A list of (believed to be) open problems in homotopy type theory. To add more detail about a problem (such as why it is hard or interesting, or what ideas have been tried), make a link to a new page.
Is there a Quillen model structure on semi-simplicial sets? (with semi-simplicial Kan fibrations) making it Quillen equivalent to simplicial sets (with Kan fibrations)?
Construct a model of type theory in an (infinity,1)-topos in general.
Construct an (infinity,1)-topos? out of (the syntactic category of) a system of type theory.
Define a notion of elementary (infinity,1)-topos and show that any such admits a model of homotopy type theory.
Give a computational interpretation? of univalence and HITs.
Is there a cubical type theory? that describes more exactly what happens in the model of type theory in cubical sets??
Show in HoTT that the $n^{th}$ universe is a model of HoTT with $(n-1)$ universes.
Consider the type theory with a sequence of universes plus for each $n\gt 0$, an axiom asserting that there are n-types? that are not $(n-1)$-types. Does adding axioms asserting that each universe is univalent increase the logical strength?
Prove that the torus? (with the HIT definition involving a 2-dimensional path) is equivalent to a product of two circles. (Has Kristina done this?)
What is the loop space of a wedge of circles indexed by a set without decidable equality?
Calculate more homotopy groups of spheres.
Show that the homotopy groups of spheres are all finitely generated, and are finite with the same exceptions as classically.
Construct the “super Hopf fibration” $S^3 \to S^7 \to S^4$.
Define the Whitehead product.
Define the Toda bracket.
What axioms of set theory are satisfied by the HIT model of ZFC? constructed in chapter 10 of the book?
Are any of the stronger forms of the axiom of choice? mentioned in the book consistent with univalence?
Do the higher inductive-inductive real numbers? from the book coincide with the Escardo-Simpson reals?
Formalize the construction of models of type theory using contextual categories.
Formalize what remains to be done from chapters 8, 10, and 11 of the book.
How about keeping a running list of solutions like this:?
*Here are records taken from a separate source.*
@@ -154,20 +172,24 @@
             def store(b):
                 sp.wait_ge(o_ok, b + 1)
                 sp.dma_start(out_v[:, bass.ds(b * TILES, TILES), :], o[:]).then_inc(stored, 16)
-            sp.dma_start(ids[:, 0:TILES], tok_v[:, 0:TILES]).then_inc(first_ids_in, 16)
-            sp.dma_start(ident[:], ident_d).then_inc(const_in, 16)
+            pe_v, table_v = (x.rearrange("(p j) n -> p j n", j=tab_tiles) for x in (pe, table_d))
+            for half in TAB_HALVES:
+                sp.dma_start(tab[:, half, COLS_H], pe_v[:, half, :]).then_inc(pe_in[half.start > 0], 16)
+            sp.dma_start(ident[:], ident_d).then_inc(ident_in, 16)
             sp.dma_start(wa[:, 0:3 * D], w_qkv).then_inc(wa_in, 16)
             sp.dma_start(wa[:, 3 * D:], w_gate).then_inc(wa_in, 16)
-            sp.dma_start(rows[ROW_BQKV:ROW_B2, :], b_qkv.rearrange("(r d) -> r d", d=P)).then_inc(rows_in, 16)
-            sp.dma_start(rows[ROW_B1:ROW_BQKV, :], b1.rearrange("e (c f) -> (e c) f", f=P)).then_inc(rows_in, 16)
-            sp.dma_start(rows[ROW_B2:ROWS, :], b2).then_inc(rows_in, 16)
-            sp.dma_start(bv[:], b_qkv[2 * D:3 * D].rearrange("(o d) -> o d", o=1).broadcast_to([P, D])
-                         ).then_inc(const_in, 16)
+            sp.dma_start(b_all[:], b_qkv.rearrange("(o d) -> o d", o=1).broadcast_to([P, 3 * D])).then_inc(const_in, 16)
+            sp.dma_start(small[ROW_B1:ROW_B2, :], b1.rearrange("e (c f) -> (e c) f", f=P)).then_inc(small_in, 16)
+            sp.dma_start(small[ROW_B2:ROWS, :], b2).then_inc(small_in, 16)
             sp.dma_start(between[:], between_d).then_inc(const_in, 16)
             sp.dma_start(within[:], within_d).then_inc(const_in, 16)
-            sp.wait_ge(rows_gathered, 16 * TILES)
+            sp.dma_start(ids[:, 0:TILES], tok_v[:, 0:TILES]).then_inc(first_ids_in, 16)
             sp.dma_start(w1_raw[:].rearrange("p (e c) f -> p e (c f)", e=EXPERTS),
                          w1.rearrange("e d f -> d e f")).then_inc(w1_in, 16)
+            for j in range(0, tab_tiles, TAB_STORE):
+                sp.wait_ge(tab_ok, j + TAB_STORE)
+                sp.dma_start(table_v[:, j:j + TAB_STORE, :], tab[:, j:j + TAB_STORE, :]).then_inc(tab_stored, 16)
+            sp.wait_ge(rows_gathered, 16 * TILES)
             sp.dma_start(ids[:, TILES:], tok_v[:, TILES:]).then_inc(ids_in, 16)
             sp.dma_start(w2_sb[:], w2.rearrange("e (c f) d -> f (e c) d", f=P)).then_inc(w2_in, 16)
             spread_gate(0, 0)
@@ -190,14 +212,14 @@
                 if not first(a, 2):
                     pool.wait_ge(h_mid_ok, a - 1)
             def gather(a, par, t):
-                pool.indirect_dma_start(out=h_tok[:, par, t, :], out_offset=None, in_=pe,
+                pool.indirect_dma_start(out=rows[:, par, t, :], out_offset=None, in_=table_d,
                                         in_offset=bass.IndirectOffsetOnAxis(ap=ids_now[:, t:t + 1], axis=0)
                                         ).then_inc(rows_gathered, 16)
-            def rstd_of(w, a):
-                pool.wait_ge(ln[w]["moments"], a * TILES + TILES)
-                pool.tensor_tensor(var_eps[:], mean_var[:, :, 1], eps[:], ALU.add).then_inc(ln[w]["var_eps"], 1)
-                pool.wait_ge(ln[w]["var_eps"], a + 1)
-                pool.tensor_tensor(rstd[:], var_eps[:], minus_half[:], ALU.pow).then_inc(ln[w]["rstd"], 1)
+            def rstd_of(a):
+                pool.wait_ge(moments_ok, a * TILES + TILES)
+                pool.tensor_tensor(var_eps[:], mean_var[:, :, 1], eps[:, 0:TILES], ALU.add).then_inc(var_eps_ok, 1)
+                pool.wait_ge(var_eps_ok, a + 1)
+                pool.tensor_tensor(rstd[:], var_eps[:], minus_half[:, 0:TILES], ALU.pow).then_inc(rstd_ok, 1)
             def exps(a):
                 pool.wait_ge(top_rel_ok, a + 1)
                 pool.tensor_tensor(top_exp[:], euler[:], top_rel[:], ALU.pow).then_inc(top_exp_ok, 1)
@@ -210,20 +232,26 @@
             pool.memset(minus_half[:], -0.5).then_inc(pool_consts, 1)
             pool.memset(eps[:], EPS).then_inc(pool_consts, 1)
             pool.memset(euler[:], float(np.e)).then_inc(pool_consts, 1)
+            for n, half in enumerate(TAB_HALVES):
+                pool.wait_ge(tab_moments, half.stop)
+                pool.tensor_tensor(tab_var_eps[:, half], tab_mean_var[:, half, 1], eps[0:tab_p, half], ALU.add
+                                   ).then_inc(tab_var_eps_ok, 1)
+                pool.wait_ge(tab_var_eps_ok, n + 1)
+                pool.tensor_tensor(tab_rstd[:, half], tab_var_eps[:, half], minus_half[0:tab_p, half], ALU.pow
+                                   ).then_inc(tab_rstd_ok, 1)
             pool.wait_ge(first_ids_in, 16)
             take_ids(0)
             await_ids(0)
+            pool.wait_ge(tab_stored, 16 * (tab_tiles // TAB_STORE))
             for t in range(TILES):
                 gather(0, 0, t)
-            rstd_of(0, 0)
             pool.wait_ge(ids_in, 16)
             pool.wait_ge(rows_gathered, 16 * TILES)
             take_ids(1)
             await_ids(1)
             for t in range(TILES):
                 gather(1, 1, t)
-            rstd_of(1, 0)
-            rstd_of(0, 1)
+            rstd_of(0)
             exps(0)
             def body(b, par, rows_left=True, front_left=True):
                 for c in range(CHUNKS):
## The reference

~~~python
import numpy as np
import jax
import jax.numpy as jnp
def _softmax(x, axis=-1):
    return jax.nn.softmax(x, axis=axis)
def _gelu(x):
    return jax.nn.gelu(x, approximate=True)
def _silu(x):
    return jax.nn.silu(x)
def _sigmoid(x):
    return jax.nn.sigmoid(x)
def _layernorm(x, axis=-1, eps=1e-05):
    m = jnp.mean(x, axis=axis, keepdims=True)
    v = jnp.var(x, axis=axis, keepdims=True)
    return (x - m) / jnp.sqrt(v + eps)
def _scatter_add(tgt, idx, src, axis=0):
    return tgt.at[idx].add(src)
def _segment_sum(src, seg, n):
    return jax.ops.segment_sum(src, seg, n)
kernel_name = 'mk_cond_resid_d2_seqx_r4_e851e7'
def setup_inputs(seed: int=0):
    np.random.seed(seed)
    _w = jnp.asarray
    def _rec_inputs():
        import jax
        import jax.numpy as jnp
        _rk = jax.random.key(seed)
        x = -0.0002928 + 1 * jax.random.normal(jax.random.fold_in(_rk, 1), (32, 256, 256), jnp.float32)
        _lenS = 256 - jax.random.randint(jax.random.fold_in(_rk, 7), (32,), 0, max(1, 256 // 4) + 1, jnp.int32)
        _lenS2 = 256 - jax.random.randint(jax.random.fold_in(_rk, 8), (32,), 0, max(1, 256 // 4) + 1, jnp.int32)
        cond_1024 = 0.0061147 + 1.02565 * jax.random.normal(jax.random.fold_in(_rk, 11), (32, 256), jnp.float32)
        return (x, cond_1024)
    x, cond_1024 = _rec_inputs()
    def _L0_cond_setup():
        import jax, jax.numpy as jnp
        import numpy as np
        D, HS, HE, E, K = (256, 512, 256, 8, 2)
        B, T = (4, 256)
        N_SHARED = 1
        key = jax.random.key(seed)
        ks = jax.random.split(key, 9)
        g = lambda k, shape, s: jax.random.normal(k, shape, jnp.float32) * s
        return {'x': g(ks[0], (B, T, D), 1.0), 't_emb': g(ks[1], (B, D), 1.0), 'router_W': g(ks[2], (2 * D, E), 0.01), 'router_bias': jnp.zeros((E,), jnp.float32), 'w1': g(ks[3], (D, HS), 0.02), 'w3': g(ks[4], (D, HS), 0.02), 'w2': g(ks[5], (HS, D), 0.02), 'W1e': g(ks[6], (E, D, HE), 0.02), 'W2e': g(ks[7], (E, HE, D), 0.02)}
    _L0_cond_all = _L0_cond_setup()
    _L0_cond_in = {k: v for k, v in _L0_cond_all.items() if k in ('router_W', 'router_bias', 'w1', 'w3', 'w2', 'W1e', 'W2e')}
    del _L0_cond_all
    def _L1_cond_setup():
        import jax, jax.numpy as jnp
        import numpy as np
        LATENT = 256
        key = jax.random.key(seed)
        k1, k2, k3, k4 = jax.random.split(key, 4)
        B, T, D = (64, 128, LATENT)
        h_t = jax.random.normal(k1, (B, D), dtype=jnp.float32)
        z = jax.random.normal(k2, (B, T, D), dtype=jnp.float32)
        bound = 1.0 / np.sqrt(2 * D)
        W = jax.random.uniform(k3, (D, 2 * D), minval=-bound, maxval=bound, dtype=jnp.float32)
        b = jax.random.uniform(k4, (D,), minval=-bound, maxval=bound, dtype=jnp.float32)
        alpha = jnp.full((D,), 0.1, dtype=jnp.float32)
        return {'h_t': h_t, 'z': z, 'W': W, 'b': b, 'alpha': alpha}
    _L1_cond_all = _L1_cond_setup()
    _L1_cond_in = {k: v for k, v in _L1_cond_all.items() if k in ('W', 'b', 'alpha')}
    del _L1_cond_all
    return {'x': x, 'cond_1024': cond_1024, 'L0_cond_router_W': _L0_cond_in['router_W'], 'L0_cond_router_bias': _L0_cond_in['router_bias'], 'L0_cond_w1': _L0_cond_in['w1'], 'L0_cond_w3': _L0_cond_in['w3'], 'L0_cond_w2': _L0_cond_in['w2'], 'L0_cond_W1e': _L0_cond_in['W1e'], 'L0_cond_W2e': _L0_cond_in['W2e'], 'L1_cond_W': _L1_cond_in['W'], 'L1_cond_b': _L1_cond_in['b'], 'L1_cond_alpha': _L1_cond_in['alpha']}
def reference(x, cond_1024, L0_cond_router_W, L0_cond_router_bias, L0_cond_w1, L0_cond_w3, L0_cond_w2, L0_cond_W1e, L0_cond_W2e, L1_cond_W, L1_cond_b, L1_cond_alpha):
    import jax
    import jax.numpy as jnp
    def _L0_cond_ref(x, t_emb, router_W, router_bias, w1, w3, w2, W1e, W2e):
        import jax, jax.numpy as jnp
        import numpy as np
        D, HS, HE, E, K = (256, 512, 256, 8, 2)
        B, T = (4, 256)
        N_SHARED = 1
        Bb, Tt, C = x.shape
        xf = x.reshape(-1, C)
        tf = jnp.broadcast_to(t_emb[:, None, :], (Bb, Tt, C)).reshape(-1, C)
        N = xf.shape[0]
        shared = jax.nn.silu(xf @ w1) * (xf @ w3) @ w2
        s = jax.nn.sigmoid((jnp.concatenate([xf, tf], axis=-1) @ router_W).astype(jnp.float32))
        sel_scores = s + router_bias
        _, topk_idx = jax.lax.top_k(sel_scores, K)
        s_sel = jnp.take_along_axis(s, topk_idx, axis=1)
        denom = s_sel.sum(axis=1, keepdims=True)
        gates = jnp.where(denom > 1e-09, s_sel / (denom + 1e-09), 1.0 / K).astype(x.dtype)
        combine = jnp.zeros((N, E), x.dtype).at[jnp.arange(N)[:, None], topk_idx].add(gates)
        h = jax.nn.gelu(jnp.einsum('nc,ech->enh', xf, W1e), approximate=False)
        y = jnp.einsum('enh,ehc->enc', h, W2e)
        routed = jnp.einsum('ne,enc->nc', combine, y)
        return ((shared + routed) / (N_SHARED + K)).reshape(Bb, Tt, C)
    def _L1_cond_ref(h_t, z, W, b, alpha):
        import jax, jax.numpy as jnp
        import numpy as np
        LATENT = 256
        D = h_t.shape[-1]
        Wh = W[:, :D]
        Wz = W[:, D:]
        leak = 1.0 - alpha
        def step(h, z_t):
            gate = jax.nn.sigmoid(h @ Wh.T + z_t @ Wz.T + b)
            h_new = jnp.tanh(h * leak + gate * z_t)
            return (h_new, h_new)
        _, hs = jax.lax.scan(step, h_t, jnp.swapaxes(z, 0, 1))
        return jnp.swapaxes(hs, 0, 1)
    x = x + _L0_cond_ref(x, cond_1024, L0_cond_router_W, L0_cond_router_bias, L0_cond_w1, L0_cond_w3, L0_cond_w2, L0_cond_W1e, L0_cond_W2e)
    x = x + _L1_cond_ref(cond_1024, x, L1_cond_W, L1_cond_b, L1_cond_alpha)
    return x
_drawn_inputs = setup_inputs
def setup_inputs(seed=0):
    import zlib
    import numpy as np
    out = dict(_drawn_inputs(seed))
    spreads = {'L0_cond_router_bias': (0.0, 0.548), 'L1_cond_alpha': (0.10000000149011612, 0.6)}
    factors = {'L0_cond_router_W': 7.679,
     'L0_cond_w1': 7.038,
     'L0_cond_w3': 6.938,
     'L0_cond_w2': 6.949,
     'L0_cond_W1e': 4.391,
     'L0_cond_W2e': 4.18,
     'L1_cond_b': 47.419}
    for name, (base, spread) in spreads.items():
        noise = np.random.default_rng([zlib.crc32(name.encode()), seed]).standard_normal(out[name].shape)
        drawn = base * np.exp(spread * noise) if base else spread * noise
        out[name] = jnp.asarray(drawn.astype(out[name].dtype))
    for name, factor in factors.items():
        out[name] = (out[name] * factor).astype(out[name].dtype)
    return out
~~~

Maybe only things not in the HoTT book? Else the list of solved problems gets very long!
Construct the Hopf fibration. (Lumsdaine gave the construction in 2012 and Brunerie proved it was correct in 2013.)
Prove the Siefert–van Kampen Theorem. (Shulman did it in 2013.)
Construct Eilenberg–MacLane spaces and use them to define cohomology. (Licata and Finster did it in 2013, written up in this paper (pdf).)